Better battery storage
Researchers led by Xiangfan Fang are showing, however, that this need not be that complicated. They have been working with Ford, VW, and other project partners to find easy solutions to provide extra room for the vehicle’s battery. This is due to the fact that, in the case of compact electric vehicles, space constraints for battery packs are a major factor in determining performance and driving range. Since the space for the battery packs is constrained by the back axle, that’s where the team’s attention was directed.
Turning the rear axle around shifted the cross member of the axle back toward the trunk, which was the basic rationale of the study. Since more room is created beneath the vehicle, the battery could be placed closer to the front. The vehicles’ range has been increased by 35 percent, or around 71 miles (115 km), thanks to the revised design of the rear axle.

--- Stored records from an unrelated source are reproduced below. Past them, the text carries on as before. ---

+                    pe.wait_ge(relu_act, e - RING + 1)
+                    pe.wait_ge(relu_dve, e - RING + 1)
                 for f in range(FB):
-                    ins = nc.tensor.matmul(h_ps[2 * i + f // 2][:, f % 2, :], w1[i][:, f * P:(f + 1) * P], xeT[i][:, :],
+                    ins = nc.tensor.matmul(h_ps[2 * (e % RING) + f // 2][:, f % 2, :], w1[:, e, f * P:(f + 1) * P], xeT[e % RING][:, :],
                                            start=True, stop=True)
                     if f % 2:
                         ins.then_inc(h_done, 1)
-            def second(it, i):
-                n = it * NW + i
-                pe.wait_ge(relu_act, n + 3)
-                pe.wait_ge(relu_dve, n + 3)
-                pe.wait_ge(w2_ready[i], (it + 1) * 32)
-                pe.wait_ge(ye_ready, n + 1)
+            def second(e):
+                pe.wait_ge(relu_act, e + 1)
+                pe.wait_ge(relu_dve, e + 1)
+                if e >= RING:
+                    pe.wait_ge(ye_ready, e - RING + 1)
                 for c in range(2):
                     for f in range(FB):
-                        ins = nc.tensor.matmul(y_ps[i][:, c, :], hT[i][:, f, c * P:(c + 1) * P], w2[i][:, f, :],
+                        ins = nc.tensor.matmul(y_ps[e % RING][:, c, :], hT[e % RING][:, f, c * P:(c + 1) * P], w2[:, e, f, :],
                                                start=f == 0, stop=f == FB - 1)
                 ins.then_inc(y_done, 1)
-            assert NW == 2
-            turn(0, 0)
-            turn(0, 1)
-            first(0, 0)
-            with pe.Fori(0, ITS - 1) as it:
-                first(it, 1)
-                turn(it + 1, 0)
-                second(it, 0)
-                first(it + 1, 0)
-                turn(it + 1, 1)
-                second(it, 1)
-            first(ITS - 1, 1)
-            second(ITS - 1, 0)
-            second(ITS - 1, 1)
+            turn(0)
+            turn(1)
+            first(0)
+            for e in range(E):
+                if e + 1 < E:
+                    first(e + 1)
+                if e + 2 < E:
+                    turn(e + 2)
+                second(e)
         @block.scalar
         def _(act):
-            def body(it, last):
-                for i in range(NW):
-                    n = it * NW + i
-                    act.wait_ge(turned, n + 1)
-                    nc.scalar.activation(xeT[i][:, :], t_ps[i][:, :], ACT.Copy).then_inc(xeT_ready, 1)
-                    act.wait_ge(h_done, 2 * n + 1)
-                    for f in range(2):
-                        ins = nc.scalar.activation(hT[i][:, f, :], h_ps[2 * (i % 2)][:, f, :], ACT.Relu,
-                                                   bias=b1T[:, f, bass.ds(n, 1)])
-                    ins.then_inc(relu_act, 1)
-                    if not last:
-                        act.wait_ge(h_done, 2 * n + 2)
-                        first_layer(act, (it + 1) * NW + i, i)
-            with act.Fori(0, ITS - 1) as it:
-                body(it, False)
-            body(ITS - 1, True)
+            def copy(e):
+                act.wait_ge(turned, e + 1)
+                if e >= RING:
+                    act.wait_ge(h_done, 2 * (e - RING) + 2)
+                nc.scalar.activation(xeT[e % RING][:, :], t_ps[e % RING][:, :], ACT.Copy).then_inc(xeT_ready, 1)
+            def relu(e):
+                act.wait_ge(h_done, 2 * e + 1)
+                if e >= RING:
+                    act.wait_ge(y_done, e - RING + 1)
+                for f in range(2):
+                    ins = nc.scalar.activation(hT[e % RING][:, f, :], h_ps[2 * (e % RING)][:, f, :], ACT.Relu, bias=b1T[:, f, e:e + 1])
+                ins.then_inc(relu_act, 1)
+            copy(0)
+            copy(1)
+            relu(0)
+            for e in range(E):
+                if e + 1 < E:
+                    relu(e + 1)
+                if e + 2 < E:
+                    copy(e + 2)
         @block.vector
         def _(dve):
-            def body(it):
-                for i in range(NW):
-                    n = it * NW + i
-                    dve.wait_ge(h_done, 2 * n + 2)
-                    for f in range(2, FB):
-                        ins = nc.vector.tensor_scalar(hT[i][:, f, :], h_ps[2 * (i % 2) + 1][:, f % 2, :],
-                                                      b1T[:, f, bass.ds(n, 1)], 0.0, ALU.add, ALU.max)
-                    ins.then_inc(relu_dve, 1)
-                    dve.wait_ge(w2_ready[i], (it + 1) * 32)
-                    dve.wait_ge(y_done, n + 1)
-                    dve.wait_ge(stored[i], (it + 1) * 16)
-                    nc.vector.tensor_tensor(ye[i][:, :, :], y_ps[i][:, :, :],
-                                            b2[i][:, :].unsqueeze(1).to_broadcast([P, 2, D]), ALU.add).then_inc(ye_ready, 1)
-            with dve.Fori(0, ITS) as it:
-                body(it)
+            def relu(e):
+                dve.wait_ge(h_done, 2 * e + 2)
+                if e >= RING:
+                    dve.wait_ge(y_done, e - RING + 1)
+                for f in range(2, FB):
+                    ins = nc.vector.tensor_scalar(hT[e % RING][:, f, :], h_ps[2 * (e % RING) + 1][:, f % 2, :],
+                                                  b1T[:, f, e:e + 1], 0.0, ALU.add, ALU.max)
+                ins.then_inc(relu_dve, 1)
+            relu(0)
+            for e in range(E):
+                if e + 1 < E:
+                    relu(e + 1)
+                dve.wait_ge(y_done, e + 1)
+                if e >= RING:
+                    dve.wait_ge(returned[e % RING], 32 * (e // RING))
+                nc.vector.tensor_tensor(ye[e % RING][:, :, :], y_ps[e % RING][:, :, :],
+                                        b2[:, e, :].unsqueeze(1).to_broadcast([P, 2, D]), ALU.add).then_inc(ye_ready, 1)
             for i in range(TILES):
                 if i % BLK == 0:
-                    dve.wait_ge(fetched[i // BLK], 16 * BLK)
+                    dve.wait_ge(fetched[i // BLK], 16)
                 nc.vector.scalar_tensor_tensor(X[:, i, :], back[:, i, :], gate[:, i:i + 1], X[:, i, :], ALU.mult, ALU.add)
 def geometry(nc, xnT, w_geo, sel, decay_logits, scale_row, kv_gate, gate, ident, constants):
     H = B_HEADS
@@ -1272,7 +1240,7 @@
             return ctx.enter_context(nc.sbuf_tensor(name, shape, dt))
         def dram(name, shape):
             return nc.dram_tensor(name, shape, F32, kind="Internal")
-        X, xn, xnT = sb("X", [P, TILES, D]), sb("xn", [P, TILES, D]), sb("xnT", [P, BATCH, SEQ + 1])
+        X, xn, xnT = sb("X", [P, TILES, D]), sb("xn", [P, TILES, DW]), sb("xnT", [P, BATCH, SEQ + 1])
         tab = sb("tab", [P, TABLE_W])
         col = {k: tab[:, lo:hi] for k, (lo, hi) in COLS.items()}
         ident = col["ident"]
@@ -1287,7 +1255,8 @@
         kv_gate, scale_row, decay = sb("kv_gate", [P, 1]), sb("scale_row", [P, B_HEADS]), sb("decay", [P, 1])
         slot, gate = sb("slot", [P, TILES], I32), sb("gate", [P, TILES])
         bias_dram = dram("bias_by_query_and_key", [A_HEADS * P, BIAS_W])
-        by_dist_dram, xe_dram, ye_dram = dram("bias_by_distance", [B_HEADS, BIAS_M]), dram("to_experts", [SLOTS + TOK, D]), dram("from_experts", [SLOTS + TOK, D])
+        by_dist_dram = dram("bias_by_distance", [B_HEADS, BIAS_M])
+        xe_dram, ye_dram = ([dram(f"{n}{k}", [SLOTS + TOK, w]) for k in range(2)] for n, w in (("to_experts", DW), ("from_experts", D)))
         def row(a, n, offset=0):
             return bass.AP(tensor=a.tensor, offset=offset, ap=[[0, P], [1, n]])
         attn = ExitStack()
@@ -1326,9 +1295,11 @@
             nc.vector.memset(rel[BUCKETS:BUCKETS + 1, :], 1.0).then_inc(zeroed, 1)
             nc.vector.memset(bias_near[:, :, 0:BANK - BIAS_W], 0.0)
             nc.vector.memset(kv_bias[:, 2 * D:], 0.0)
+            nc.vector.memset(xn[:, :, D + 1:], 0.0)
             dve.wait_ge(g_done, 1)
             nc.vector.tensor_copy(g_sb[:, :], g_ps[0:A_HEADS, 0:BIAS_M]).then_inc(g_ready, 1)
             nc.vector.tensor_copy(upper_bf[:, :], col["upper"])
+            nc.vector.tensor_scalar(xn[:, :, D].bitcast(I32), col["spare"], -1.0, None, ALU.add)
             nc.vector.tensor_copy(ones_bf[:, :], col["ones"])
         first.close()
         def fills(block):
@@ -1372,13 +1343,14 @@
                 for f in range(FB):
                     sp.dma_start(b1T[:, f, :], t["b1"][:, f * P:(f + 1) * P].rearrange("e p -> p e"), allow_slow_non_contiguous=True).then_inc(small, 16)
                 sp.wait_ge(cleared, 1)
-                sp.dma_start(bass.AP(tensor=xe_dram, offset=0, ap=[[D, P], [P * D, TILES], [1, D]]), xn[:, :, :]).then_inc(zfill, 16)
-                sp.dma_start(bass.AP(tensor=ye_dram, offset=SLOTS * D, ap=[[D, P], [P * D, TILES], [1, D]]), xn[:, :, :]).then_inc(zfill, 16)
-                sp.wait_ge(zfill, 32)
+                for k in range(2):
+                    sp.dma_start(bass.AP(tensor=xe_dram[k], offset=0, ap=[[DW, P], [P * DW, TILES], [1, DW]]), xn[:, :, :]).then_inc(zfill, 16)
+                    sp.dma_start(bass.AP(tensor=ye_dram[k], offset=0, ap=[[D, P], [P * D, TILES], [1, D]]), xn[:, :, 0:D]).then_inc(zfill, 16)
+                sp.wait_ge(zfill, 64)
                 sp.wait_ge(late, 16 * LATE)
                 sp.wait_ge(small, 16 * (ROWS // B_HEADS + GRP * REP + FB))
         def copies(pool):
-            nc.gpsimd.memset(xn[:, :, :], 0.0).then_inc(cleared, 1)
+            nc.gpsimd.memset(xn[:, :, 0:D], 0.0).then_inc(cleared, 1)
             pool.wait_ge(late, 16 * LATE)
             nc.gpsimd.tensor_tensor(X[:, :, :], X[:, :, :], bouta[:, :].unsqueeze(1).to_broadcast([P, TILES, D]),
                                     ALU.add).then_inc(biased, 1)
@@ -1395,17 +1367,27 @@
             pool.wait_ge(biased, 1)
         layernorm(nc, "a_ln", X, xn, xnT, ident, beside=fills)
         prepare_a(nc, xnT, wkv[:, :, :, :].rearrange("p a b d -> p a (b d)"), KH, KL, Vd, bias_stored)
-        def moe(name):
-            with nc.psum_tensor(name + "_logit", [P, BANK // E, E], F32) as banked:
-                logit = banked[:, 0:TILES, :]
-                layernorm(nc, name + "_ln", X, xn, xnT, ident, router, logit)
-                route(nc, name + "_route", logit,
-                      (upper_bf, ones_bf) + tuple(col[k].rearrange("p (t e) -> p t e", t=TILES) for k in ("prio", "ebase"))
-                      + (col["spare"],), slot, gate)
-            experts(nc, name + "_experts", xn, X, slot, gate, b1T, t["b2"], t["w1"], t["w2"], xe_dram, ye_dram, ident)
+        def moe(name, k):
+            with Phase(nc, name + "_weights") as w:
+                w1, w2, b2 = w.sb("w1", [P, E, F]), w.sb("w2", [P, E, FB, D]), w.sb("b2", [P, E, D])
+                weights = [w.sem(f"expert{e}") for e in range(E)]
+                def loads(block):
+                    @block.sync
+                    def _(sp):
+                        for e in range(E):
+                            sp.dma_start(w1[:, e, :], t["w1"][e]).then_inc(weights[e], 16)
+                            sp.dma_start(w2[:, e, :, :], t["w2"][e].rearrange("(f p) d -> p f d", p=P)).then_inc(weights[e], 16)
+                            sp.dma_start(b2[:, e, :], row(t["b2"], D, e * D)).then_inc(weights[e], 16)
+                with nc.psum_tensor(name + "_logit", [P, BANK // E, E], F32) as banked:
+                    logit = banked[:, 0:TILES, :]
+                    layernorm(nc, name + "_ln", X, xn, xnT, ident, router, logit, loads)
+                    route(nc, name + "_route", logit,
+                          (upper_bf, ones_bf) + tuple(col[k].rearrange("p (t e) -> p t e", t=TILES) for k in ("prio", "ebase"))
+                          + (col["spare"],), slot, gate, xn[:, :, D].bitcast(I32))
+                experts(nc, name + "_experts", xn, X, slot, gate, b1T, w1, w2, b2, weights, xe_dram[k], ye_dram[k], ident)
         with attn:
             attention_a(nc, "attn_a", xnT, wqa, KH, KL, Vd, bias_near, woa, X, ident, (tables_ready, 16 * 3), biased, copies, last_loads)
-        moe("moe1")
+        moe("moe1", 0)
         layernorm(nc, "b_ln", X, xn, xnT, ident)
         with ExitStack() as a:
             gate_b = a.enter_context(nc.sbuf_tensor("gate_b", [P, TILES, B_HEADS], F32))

Vehicle performance criteria
It was necessary for the vehicle engineers in the study to make further changes to the rear axle to keep the car’s driving characteristics unchanged. The engineers initially created the new axle digitally and incorporated it virtually into the body to exactly calculate and replicate its characteristics. The first steel axle prototype was made using this approach.
The new electric vehicle’s rear axle has many joints that guarantee, among other things, that the car performs properly during braking and does not rise up at the back. The next stage was to put the prototype axle in a test vehicle, a Ford Fiesta. Heavier metal plates were installed beneath the floor of the gas-powered vehicle to represent the weight of the battery.
Discussions with automakers are now ongoing
The vehicle was then fitted with sophisticated measuring equipment and put through its paces on a test bench and a track in Belgium by industry professionals. As a consequence, the vehicle’s safety and convenience were not compromised too much by the altered rear axle. The test vehicle was somewhat less dynamic than vehicles with standard rear axles in several respects. However, the gap is so narrow that fine-tuning should be able to iron it out.
The team is now working on refining the new axle idea. Meanwhile, discussions are under progress with several manufacturers to make the rear axle a regular feature of compact electric vehicles. In a few years, they’d be overjoyed to see electric automobiles rolling about with their axle powering them.